How many images from the “train” folder (downloaded from kaggle) should be used/moved into the “valid” folder?
When we move X number of images from “train” to “valid”, do we need to randomly move X number of images or can/should we move the first X number of images?
i usually use 10%-30% for the cross validation set.
i always use a random subset. the advantage being you can train multiple models with different splits to make sure your model is predicting stable results. but technically the first x also creates a random set.
I’m not sure how much randomly moving X number of train/cats and train/dogs to the valid/ subdirs really matter for this exercise, but as a general rule of thumb, doing a random selection is a best practice since doing a simple top x but introduce some bias depending on how the data is structured.

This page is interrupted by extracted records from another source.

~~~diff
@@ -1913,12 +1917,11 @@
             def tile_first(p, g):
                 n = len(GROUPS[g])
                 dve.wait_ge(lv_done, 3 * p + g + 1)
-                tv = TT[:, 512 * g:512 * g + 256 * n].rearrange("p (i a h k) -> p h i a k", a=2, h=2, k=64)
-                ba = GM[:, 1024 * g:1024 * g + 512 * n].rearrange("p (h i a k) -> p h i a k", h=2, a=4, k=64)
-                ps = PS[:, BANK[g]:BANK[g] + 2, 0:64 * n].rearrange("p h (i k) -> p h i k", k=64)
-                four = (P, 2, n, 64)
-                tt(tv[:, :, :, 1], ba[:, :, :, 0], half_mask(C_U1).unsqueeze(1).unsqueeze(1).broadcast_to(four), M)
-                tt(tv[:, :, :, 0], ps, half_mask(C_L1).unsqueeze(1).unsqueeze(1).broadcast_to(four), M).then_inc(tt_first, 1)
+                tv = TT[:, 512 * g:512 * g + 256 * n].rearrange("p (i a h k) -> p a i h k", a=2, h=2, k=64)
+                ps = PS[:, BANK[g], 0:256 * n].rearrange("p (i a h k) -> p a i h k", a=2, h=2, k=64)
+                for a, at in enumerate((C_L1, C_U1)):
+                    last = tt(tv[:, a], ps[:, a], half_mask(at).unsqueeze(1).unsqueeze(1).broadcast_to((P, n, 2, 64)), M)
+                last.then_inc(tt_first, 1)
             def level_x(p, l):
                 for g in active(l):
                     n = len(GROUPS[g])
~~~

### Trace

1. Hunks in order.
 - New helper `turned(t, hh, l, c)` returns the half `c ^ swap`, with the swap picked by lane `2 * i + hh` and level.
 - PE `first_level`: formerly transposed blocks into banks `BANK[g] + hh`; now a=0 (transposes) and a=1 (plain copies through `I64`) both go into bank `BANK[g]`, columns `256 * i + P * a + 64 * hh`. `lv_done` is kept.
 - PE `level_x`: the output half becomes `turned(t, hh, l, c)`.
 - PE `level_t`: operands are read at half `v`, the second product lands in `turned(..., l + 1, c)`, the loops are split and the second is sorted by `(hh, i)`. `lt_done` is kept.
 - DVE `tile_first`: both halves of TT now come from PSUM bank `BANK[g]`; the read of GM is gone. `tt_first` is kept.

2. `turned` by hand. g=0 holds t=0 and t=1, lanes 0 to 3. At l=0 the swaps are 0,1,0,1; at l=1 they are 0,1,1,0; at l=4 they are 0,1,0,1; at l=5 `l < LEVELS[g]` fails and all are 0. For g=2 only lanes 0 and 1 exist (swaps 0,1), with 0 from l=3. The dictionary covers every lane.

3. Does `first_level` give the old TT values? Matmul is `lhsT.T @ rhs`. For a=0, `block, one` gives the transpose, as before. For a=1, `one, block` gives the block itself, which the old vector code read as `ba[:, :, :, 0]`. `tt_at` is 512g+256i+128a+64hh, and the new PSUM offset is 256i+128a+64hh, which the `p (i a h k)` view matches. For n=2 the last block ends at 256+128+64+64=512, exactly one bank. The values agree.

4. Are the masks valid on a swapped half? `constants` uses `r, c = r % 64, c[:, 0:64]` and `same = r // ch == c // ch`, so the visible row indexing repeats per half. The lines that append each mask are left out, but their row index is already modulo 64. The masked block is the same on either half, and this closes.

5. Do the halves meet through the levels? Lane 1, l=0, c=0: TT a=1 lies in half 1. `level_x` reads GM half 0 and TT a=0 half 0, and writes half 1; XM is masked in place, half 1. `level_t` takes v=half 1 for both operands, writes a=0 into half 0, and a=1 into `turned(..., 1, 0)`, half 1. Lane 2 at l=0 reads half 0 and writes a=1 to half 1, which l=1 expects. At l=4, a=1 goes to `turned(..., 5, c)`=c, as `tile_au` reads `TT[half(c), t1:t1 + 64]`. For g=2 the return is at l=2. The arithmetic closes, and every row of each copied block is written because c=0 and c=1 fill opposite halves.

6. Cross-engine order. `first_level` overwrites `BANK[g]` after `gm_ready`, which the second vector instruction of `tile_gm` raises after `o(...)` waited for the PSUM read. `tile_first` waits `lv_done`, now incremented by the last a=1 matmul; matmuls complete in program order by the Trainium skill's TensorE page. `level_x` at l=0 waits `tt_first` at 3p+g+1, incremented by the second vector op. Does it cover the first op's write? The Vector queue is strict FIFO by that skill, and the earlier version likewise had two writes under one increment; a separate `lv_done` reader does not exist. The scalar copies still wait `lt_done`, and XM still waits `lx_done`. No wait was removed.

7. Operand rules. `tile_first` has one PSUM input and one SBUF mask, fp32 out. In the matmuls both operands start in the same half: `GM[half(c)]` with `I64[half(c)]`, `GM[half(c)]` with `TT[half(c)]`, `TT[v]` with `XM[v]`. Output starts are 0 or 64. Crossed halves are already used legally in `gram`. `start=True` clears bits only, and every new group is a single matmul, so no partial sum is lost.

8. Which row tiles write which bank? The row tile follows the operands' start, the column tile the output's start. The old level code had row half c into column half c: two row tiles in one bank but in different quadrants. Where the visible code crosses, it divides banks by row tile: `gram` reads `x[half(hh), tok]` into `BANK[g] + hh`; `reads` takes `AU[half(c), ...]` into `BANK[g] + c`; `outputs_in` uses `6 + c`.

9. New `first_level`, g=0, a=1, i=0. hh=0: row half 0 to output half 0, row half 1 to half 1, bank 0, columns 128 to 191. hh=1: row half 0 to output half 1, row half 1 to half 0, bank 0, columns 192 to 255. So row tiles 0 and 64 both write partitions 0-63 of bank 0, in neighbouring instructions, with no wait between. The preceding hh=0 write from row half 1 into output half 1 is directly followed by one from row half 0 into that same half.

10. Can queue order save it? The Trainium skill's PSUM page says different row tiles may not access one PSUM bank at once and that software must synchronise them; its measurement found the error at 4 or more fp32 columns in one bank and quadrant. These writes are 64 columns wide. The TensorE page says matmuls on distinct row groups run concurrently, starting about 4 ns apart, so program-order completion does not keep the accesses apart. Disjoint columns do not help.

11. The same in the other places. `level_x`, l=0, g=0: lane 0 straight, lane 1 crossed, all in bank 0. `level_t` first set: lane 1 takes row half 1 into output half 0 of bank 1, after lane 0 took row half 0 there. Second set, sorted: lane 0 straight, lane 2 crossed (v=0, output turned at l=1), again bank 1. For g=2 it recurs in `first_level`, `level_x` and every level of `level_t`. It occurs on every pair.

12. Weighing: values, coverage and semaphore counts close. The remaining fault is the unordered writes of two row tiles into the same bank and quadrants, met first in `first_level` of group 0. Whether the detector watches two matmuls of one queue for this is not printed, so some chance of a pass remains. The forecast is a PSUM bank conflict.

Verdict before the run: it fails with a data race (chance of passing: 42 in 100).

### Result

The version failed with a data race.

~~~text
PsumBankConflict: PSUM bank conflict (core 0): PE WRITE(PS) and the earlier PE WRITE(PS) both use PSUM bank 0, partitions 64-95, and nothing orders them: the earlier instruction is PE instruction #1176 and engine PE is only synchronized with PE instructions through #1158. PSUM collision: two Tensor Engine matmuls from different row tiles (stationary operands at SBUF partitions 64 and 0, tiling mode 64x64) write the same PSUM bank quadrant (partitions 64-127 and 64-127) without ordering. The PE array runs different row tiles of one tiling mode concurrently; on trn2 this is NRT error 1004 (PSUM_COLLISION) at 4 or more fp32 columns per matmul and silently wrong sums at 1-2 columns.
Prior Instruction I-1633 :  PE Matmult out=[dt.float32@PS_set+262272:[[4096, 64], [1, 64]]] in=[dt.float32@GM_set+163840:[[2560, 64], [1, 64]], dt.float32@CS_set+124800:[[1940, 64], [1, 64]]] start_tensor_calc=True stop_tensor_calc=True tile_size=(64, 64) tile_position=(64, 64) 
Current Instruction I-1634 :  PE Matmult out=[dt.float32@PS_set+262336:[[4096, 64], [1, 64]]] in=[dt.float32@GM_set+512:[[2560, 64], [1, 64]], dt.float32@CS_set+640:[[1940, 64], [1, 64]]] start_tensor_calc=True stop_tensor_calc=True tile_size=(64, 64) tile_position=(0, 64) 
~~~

I’ve written a python script that will setup the keras directory structure for you, download classes of images from imagenet and then randomly apportion the class images into the directories keras is expecting.
you want the lemonsorlimes.py file. if you run it as-is then it will download 2 classes of images, lemons and limes.
you can specify how many sample images (default 100), how many validation images (default 10%) and how many training images (default 60%) to use. The rest are used for testing your model.
if you just want the directory structure then call:
makekerasdirectories("some/directory/", ["lemons", "limes"])
it’s my first python script so be gentle
@toby Thank you. Your script will help. I was thinking of writing a similar script.